We are running a survey to help us improve the experience for all of our members. If you see the survey appear, please take the time to tell us about your experience if you can.
I tried building and running the example codes provided with ARM Performance Libraries (ARMPL), such as FFT/IFFT computations and matrix multiplication. These examples come in two variants: MP (multi-threaded) and sequential. The code is essentially the same in both cases, but the linked .so libraries differ.
.so
My goal was to compare the performance of the MP and sequential versions by measuring the time taken to perform the computations, hoping to better understand how parallelization works in the MP version.
Since the example code executes the computation only once (i.e., without iteration), measuring the execution time directly yields a very short duration (unit time), which makes it difficult to compare meaningfully. I initially expected the MP version to be faster, assuming it could parallelize tasks like multiplying matrix rows and columns simultaneously, whereas the sequential version would do this step-by-step. However, this was just a naive assumption—I don’t know the exact implementation details inside ARMPL.

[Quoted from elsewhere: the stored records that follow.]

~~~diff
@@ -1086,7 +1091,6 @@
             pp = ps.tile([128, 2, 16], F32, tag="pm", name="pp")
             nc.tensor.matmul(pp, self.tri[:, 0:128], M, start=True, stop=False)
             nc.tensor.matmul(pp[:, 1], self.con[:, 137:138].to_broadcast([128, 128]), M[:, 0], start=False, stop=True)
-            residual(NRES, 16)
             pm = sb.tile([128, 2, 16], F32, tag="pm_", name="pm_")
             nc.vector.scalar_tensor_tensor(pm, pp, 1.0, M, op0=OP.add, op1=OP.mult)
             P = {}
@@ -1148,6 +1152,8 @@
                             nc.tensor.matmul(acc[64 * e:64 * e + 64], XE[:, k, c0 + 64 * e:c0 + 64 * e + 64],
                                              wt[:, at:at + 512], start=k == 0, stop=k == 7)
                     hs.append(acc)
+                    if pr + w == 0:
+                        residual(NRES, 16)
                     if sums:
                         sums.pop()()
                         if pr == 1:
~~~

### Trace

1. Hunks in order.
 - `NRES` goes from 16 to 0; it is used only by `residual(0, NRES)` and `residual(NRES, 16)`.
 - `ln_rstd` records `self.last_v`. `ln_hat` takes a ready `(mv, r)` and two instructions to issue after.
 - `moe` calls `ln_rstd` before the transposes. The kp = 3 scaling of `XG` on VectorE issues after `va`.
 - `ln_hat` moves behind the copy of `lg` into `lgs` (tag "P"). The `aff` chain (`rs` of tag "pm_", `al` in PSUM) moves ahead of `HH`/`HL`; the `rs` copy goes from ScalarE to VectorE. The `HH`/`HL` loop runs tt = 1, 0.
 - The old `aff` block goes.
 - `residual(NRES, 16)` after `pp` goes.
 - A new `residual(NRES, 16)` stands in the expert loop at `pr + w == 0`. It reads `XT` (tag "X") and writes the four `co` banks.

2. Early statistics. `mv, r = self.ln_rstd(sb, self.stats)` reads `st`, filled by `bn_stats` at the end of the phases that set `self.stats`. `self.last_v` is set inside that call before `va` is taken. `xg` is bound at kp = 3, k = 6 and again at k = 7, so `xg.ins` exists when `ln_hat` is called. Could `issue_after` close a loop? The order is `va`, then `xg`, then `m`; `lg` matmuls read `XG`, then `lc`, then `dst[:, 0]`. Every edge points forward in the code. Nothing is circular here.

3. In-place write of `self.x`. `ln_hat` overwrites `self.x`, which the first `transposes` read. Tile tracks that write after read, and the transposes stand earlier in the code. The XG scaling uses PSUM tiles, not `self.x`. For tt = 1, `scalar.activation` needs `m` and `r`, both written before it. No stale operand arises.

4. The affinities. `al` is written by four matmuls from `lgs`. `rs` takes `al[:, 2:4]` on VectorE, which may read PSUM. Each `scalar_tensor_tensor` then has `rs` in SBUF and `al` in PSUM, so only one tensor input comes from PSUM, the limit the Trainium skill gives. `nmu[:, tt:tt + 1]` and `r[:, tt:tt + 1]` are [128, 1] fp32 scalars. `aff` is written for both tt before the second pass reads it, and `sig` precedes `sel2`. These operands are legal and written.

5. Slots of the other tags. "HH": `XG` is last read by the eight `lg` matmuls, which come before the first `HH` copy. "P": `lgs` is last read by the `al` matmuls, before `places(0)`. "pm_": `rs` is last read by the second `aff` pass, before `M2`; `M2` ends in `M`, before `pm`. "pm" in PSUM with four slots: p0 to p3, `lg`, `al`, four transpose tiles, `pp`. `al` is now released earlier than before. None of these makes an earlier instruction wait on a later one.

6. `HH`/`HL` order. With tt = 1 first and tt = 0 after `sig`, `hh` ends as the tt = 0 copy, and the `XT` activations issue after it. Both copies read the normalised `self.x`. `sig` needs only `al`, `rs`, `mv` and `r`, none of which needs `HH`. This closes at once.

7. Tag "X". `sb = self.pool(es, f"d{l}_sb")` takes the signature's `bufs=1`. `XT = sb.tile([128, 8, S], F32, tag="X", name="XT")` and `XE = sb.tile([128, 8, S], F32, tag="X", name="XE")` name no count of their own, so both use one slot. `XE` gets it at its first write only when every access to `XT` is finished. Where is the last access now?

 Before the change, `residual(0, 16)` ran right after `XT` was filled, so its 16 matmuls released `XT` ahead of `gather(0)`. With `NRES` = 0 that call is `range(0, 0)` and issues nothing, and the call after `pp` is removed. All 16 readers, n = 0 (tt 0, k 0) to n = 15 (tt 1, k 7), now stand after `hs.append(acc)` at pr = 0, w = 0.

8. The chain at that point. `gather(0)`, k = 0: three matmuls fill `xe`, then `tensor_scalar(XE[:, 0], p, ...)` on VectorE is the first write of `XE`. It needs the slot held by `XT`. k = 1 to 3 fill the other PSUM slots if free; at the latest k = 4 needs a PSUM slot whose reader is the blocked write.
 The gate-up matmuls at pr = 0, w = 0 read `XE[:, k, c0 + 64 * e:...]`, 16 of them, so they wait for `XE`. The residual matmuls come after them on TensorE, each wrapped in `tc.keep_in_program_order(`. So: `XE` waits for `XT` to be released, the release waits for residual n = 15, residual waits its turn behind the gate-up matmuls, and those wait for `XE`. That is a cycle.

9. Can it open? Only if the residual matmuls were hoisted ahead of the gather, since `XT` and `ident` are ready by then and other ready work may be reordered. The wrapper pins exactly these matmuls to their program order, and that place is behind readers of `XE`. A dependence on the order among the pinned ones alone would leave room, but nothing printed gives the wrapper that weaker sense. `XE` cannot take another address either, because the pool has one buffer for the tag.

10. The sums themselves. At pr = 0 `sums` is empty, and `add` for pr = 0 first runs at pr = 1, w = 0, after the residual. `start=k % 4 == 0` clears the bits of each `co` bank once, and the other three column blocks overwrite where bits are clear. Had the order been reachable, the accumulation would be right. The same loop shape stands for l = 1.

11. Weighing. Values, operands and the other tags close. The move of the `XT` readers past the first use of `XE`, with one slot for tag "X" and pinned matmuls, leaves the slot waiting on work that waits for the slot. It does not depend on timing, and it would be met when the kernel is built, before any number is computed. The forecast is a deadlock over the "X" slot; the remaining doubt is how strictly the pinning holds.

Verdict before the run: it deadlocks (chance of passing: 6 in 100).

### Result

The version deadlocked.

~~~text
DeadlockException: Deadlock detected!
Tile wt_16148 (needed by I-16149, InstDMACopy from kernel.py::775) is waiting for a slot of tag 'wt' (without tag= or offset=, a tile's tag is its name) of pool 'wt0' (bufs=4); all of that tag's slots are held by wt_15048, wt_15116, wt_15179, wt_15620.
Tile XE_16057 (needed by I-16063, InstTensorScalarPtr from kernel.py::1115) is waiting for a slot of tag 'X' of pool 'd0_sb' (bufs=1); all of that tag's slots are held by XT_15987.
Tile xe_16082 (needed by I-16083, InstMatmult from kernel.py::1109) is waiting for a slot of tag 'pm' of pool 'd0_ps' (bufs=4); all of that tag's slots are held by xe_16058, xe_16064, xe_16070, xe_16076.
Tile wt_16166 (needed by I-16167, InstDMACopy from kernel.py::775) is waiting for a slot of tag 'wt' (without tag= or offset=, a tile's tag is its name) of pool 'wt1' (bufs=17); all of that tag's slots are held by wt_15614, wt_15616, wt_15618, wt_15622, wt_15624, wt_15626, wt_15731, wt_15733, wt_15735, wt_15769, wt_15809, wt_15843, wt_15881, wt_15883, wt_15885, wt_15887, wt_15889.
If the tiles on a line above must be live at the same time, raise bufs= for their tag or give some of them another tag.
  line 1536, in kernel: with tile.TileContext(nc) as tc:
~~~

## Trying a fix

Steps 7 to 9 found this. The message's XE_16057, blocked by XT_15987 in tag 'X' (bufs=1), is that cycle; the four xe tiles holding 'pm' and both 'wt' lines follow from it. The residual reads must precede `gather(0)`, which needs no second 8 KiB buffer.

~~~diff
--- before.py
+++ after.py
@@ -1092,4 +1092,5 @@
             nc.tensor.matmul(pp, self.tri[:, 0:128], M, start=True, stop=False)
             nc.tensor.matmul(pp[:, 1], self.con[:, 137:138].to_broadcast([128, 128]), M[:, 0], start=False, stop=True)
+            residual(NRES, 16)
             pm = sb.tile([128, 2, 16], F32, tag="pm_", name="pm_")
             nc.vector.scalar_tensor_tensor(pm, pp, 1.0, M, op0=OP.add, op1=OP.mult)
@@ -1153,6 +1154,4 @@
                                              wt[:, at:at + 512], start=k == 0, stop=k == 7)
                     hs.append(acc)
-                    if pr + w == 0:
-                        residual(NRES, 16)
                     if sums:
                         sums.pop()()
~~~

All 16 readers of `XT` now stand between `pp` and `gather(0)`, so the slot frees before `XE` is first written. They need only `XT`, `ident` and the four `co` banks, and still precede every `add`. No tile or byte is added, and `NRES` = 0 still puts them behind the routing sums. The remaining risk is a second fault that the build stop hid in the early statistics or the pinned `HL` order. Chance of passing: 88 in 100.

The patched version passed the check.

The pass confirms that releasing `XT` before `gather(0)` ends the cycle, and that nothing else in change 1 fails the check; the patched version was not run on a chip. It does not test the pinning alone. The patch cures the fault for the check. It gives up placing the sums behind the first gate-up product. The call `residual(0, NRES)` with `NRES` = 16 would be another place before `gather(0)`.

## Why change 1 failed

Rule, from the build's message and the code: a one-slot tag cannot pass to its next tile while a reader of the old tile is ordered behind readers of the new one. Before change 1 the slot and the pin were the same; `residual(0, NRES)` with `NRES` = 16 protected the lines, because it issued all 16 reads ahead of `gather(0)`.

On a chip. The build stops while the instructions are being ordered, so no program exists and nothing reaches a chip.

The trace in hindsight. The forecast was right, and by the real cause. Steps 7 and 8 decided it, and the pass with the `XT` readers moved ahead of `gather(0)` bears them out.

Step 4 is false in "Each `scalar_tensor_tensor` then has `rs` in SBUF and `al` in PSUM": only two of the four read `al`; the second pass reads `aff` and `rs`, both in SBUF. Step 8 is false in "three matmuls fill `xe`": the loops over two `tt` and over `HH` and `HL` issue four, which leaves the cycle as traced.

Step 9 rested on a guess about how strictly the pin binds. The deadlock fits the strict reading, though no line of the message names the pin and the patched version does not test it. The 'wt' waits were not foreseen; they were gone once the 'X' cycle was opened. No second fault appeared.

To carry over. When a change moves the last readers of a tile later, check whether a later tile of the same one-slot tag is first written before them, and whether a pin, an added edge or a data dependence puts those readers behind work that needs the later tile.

Surprisingly, in these single-run (unit time) measurements, the MP version sometimes appears slower than the sequential one. But when I modified the example code to run the same operation repeatedly in a loop (e.g., thousands of times), the MP version showed a significant performance advantage—around 3x faster than the sequential version. Since my system supports up to 4 threads, this result seems reasonable.
My questions are:
Why does the MP version not outperform the sequential one in unit-time runs?
How exactly does parallelization work in ARMPL?
Are there startup or thread management overheads that explain the initial slowness of MP?
Any insights into the internal behavior or optimization strategies used by ARMPL would be greatly appreciated.